▸ **ACTIVITY**: What is the number of lines below that include "einsum"? Give that number alone.
··· INFORMATION ···
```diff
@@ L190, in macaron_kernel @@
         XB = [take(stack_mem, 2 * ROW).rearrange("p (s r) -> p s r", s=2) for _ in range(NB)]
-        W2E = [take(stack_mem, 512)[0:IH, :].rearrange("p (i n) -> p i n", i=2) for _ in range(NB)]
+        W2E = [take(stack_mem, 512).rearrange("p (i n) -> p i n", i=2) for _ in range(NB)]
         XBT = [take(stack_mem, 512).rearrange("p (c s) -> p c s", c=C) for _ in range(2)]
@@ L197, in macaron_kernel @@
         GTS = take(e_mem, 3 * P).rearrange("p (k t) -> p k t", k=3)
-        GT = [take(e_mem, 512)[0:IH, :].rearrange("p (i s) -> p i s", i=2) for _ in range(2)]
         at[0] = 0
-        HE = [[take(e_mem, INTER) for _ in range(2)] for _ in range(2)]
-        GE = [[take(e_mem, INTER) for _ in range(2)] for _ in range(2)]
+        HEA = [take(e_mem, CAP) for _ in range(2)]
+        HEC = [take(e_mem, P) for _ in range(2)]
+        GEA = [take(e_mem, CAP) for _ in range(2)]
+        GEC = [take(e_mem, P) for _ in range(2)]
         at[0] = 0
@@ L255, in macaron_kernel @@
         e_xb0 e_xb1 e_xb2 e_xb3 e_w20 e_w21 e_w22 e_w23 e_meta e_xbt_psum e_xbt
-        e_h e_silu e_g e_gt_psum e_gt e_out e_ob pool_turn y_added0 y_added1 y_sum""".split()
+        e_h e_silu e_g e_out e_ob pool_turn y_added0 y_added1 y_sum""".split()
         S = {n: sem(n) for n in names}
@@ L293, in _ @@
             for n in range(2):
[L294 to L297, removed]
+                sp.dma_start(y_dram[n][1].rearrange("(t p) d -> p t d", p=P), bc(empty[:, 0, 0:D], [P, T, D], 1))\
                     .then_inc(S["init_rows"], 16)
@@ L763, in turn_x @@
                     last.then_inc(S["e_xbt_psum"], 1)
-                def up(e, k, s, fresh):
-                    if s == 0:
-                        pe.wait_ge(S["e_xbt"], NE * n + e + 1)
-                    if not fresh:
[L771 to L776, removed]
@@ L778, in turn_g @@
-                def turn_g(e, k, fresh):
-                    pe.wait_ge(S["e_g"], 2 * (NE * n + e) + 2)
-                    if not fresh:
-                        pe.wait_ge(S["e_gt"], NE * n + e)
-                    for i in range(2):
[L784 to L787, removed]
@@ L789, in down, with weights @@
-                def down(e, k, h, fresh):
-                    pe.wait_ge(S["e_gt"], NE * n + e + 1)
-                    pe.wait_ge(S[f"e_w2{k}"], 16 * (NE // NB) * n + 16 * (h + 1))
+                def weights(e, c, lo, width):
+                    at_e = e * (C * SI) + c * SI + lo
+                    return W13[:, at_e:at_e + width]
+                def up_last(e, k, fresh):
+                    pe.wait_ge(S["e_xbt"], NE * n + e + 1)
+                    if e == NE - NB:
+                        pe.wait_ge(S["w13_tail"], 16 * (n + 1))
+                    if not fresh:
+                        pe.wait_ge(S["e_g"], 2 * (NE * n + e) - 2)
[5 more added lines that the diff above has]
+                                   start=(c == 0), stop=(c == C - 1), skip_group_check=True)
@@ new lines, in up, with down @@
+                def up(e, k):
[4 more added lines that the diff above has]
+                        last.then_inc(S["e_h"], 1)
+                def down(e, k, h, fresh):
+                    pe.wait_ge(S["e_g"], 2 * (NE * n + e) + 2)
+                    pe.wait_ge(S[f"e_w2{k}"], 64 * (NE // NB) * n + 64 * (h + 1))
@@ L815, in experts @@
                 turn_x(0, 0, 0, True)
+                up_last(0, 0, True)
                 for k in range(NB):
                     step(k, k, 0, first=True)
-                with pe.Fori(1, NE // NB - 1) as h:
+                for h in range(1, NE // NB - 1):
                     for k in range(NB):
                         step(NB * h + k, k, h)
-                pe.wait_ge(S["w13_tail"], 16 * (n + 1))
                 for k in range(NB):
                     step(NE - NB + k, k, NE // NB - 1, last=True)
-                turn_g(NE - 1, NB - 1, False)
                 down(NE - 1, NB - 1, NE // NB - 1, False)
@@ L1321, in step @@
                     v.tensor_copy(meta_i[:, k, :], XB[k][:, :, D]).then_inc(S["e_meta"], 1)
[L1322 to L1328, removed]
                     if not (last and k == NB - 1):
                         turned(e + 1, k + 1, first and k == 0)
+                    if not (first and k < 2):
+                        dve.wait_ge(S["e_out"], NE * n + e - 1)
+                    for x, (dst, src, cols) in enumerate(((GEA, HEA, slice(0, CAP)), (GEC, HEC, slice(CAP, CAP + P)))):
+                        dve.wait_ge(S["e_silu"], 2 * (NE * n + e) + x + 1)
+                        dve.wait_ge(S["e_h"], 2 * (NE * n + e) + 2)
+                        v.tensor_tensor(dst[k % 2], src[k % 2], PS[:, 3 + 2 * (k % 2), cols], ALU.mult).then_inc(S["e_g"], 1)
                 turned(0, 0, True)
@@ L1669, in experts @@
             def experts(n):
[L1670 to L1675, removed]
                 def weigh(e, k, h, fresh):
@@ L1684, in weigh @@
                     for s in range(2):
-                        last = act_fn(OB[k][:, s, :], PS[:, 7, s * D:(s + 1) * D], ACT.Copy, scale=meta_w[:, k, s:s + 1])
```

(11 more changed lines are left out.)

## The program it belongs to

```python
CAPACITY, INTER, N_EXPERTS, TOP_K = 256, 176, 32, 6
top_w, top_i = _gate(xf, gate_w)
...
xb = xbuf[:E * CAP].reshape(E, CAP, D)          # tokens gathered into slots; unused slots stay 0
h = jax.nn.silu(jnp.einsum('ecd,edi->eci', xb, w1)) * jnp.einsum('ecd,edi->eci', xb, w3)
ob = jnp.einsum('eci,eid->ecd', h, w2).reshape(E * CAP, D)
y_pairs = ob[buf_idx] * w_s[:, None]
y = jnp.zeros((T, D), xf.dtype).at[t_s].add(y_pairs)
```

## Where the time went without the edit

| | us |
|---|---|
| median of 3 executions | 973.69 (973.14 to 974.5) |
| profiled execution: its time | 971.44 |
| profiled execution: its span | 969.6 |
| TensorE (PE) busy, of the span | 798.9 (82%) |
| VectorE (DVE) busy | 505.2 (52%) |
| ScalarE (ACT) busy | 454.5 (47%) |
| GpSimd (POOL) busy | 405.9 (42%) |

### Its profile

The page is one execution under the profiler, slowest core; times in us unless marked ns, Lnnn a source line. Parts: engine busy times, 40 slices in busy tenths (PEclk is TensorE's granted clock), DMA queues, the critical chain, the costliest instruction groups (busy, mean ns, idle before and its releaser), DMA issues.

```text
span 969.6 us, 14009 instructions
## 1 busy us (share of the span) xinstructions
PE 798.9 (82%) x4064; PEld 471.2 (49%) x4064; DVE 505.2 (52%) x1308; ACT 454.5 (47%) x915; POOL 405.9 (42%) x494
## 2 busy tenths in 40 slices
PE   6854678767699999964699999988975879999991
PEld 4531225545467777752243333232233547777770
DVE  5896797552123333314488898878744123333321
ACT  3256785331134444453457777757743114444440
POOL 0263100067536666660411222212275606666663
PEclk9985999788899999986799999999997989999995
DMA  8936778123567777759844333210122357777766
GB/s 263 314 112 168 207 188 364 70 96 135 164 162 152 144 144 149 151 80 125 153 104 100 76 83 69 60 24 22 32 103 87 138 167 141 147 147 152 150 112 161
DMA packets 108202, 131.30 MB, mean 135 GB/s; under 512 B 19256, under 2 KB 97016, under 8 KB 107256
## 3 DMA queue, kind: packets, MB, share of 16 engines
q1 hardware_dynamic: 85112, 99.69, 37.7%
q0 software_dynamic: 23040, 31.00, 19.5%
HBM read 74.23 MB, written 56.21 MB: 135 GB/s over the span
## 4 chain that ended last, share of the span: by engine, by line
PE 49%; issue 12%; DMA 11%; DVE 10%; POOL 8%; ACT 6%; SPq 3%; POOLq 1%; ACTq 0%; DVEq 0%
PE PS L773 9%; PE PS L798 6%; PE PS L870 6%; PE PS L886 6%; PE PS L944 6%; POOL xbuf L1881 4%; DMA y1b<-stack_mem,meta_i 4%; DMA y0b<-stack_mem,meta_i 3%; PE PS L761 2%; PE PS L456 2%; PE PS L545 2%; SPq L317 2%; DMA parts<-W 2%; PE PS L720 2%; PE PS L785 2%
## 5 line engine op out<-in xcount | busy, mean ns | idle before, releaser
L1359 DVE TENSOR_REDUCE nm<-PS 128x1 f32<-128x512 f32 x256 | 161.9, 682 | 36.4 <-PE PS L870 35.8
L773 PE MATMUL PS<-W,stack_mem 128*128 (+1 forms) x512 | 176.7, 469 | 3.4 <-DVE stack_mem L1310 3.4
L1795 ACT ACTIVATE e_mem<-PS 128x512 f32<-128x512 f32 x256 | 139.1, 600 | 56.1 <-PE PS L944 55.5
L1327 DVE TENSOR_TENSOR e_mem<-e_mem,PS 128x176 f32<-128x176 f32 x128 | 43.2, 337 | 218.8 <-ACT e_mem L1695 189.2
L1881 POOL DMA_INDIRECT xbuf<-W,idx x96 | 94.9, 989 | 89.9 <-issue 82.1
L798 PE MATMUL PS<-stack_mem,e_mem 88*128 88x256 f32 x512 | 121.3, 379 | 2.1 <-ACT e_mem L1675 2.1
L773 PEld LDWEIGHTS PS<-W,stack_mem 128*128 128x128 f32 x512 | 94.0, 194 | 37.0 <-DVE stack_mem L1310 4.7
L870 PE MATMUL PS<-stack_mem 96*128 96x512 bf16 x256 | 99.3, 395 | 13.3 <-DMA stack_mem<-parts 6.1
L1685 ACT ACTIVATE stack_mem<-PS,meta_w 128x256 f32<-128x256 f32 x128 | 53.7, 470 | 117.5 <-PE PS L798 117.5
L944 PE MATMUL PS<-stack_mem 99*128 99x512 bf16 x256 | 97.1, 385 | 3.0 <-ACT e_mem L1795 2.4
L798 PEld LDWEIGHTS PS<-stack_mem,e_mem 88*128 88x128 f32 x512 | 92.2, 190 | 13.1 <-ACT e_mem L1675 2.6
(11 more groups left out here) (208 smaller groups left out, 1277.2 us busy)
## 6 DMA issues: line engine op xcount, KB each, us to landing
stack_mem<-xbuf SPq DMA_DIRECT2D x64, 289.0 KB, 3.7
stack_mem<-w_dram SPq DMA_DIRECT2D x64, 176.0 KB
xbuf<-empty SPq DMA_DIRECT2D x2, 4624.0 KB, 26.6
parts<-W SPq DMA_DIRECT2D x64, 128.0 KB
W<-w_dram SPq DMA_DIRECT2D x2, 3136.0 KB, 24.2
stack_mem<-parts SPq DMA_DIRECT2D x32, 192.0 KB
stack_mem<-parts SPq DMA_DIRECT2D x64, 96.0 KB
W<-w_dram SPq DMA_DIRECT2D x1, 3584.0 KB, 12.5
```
···
▸ **TASK SOLUTION**: 2